Increased throughput in drug development laboratories can be obtained using the API 3000 LC/MS/MS System for N-in-1 experiments. Patented LINAC collision cell technology plays a key role in maximizing throughput by enabling faster scan times without sacrificing sensitivity.
A significant area in which LC/MS/MS has made an important impact is in N-in-1 studies (also referred to as cassette dosing or cocktail dosing) typically performed in pre-clinical pharmaceutical analyses. In these studies, several new chemical entities (NCEs) are administered simultaneously to a single animal, and their pharmacokinetic (PK) behavior is subsequently characterized. The advantages of cassette dosing include higher throughput of NCEs and fewer numbers of animals used. This results in overall greater screening efficiency and faster data attainment. However, combined drug interactions are always a concern in multiple dosing studies since you may obtain potentially misleading PK results. One remedy is to decrease the individual dose of each NCE. This alternative is made possible by the sensitivity and specificity of LC/MS/MS techniques.

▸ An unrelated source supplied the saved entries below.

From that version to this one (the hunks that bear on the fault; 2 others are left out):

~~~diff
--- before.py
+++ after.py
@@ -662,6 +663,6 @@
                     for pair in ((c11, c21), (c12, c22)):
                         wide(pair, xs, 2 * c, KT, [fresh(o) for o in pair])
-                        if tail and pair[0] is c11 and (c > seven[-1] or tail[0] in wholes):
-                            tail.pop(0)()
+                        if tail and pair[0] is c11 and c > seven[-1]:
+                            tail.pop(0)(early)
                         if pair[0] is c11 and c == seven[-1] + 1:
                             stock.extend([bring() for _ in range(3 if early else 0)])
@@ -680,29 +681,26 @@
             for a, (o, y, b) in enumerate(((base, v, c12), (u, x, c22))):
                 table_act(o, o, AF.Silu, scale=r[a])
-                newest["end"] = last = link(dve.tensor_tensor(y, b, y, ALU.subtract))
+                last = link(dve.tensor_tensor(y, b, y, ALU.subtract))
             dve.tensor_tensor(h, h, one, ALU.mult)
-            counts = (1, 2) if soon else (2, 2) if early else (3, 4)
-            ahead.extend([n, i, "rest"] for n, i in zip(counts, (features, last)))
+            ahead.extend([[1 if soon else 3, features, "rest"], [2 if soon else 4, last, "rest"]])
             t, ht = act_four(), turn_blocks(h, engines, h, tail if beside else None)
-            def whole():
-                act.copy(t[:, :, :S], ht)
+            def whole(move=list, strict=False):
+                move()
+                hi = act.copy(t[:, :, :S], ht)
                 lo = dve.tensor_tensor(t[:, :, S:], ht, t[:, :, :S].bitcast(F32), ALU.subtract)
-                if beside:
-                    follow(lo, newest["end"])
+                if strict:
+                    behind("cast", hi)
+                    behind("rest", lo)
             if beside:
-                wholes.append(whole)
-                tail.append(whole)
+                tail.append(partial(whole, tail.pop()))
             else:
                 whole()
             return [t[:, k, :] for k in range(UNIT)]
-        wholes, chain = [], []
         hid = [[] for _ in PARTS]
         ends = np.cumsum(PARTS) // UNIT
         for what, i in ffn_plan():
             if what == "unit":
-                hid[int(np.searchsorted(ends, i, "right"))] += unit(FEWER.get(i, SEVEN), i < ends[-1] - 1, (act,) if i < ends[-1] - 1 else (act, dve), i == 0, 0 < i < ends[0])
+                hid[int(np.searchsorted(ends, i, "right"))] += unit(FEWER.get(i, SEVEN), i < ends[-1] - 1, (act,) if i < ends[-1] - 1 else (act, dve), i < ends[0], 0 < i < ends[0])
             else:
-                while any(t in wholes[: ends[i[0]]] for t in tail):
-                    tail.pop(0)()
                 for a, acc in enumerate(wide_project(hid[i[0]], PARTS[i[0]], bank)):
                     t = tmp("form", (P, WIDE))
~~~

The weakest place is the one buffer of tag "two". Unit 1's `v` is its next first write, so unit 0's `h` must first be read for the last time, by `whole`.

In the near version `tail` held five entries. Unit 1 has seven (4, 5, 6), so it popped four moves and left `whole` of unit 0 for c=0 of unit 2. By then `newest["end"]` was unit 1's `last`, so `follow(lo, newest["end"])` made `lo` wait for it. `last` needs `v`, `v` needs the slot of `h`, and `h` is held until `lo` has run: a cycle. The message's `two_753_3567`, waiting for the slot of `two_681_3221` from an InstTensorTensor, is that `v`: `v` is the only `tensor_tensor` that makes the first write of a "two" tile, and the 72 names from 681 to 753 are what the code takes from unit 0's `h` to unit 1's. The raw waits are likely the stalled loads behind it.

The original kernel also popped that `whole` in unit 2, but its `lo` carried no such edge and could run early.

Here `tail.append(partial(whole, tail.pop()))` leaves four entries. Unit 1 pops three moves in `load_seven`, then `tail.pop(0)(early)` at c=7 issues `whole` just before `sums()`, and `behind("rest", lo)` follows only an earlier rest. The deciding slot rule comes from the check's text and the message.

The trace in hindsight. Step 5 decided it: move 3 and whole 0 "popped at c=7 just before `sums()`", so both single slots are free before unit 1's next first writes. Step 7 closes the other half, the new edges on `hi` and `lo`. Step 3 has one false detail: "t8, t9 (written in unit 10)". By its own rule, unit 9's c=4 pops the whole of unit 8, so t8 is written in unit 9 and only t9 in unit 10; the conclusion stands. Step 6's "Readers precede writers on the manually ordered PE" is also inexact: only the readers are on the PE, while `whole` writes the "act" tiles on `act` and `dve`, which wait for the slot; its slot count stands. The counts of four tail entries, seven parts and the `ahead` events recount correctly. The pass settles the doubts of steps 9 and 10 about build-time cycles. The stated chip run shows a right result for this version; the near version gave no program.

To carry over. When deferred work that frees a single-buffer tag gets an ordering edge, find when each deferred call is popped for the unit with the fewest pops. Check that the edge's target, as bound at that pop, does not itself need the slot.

Improved in instrument performance now makes it possible to decrease the total analysis time for NCEs. It is now possible to simultaneously and confidently detect many compounds in a single sample. The N-in-1 approach accelerates the drug discovery process and also reduces the cost of candidate screening. The API 3000 triple quadrupole LC/MS/MS System offers superior sensitivity and selectivity for the detection of compounds even at very low levels.
Patented LINAC collision cell allows for faster scan rates without compromising data quality
Analyst software provides fast and easy data acquisition and reduction
Proven Turb oIonSpray and APCI (Heated Nebulizer) ion source technologies give maximum performance across the widest range of flow rates and mobile phase compositions
The sample set evaluated consists of dog plasma extracts collected at 4, 6, 8, 10, 12 and 24 hours after administration of seven compounds: A, B, C, D, E, F, and G. Extracted plasma samples were evaporated and reconstituted without internal standard in 200 μL of 25% acetonitrile: 75% water: 0.1% formic acid (v/v/v).
Initially, a 7-in-1 experiment was performed observing eight multiple reaction monitoring (MRM) transitions seven compounds of interest plus an internal standard. The molecular masses of all eight compounds ranged from 400 to 600 amu. After completing this initial run, the dwell time was reduced to improve throughput. To maintain the same number of points across each peak, the MRM transitions were increased to 40 by incorporating 33 dummy transitions, thereby essentially performing a 40-in-1 experiment.
An API 3000 LC/MS/MS instrument was used to analyze specimens containing these seven compounds sampled at the six collection times. All seven compounds were detected on the API 3000 system even 24 hours after administration. To further demonstrate the sensitivity improvement of the API 3000 LC/MS/MS System, samples were also analyzed on an API III+ LC/MS/MS. The weakest compound, Compound C, was last detected on the API III+ at 4 hours after drug administration; and the second weakest compound, Compound F, was last detected 10 hours after drug administration. On the API 3000 system, these two weaker compounds were still easily seen in specimens sampled 24 hours after doping.
During the 40-in-1 experiment, five of the seven compounds were detected at the 24 hour sampling. The two compounds present in the lowest concentrations, C and F, were last detect ed at 12 hours, which was still a significant improvement over the 7-in-1 experiment performed on the API III+. The remaining five compounds were all detected on the API 3000 LC/MS/MS System well above the LOD at the 24 hour sampling time.
These experiments demonstrate the feasibility of using shorter dwell times for simultaneous monitoring of multiple compounds. Faster scan rates were used, extending the 7-in-1 MRM experiment into a 40-in-1 MRM experiment without a significant loss in sensitivity. Using the API 3000 LC/MS/MS System for N-in-1 experiments can shorten the drug discovery timeline by increasing the number of compounds detected per sample.